RW - Writers should not be smart about what they write. They should write about what they care about. Entourage is about the biz and it's a huge success. The Player reached a lot of people and was vastly praised. What better movie is there than Singin' in the Rain? I, myself, wrote a Hollywood-background novel [Escape From Film School] that was based on (so far) [an] unproduced screenplay that was optioned and re-optioned over the years. Eventually I used it as the outline to a novel, sold the novel to a major NY publisher. It briefly showed up on the [New York] Times Best Seller list. I had a similar experience years ago with another entertainment business-based story, that started as a movie, was turned into a novel, then sold as a novel, and then was bought by a movie studio. This was set not in the movie business but the music business. Was that a smart idea? I don't think so. It's not the mere idea but the finished work that is smart.

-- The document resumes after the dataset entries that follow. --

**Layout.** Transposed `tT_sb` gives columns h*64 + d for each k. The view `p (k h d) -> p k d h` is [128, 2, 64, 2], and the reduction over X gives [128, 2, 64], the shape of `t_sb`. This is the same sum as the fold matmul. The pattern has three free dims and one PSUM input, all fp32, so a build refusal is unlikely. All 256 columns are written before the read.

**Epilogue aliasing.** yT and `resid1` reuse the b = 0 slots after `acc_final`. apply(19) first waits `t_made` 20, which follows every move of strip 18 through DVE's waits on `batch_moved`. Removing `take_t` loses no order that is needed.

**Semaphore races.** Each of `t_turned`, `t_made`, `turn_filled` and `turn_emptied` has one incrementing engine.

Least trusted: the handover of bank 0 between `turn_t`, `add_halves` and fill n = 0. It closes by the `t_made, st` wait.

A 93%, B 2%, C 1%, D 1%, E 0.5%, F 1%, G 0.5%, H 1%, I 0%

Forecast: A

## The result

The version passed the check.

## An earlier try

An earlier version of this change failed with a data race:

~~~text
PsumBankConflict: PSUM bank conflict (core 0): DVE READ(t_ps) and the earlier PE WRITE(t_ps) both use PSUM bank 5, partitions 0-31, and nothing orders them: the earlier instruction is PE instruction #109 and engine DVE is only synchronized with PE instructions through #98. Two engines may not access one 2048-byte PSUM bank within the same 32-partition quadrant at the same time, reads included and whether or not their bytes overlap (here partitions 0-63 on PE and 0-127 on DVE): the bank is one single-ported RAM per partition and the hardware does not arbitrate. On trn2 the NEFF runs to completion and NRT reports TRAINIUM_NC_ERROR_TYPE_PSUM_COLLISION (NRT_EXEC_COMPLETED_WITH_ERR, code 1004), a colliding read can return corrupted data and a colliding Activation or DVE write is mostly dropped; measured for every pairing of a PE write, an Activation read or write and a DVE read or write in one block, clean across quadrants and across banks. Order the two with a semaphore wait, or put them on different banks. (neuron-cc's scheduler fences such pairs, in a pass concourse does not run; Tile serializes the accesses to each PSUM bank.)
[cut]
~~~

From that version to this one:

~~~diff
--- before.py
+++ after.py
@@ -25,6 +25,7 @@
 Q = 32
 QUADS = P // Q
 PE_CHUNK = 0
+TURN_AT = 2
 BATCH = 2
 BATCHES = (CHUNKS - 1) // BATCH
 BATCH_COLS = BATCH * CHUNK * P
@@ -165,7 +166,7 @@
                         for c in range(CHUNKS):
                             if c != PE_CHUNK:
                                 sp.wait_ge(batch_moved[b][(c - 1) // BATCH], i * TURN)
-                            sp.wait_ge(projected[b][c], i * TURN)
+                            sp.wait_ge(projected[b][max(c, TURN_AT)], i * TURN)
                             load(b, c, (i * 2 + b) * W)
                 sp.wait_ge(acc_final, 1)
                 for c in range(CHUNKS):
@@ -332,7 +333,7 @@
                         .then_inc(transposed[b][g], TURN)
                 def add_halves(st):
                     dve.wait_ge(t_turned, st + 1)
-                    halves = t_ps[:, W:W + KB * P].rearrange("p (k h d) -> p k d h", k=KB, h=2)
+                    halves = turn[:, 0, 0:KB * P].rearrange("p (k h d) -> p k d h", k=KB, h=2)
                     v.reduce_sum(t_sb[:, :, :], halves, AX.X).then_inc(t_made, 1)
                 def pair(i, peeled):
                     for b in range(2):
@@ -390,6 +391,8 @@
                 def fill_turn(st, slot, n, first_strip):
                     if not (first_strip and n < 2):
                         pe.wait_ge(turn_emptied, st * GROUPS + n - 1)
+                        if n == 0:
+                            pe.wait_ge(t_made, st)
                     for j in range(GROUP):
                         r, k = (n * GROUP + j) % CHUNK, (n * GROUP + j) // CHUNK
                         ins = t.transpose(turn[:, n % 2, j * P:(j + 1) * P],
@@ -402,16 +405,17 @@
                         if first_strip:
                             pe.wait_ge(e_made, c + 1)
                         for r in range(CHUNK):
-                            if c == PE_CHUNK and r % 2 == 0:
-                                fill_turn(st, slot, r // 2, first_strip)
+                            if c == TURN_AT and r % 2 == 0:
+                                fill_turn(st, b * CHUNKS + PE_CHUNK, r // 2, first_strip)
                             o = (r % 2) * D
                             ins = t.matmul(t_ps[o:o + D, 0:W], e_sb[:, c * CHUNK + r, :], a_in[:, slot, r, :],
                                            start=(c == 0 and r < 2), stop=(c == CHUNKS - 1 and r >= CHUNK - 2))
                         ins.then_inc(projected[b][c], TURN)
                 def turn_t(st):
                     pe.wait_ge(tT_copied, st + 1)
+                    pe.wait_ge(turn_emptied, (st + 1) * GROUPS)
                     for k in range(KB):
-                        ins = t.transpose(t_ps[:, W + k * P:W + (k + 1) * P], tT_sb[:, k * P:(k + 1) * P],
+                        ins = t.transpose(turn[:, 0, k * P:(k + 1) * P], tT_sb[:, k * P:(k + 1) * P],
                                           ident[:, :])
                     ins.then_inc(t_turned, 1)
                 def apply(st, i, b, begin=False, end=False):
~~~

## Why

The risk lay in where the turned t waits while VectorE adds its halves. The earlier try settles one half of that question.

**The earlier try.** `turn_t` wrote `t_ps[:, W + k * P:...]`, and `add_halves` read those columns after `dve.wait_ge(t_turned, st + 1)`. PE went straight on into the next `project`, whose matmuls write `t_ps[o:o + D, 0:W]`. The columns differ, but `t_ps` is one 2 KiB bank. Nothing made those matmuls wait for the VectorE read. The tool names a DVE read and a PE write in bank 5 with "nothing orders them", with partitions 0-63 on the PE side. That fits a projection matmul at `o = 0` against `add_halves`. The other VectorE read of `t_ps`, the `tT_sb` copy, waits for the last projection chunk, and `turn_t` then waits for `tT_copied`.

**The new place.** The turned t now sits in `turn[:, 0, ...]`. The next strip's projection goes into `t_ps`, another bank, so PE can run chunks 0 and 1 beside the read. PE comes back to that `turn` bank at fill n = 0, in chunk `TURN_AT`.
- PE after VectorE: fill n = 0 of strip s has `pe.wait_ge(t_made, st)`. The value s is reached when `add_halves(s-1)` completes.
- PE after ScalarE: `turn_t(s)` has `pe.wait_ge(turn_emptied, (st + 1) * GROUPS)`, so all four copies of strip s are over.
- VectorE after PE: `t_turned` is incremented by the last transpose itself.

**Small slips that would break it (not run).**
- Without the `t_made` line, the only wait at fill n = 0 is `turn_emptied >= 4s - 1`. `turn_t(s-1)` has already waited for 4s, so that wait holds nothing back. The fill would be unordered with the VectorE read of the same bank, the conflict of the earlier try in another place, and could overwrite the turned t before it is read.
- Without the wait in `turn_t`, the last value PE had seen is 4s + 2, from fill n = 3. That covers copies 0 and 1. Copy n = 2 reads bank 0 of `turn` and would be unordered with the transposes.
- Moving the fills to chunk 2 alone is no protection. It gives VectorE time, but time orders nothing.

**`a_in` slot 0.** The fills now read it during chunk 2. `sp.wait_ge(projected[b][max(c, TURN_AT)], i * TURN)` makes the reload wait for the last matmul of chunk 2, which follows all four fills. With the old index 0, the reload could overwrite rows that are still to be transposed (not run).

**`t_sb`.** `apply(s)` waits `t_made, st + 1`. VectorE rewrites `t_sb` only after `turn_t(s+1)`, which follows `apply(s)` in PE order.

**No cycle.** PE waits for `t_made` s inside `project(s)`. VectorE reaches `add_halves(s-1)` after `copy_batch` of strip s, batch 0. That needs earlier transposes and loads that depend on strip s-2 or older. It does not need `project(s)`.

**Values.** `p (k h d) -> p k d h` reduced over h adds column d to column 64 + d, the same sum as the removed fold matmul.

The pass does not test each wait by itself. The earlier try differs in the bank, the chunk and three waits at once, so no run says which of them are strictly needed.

My key principles: the smartest sales strategy is good writing.
LM - I thank you for consenting to this interview, and, if I could make one small request: in the next edition, please include an index. Writers like to go back and look things up, and your book is one that promises to be well-thumbed.
RW - Good point, Lee. I regret that there's no index. I'm really, really impressed by how carefully you've read the book. Even as I complain (good naturedly!) About how many questions you ask, they are smart questions and really got me to think and rethink my book. Even merely in the way you frame your questions I can see that you're a powerful writer, though I still think you gotta lose thirty pages of that epic horror script!
Next up, Richard’s guest post: Hail Hail Rock ‘n’ Roll—Screenwriting and the End of Adversity!
Lee A. Matthias
Quote of the Post:
I've argued repeatedly that ideas and concepts are useless. Lame ideas make great movies. Look at Star Wars. Citizen Kane. The idea is the single most overrated component in the equation. When you have a really great idea for a movie, that's all you have. What remains? Everything! Incident, anecdote, action, setting, character, dialogue. Great movies are not about ideas but stories.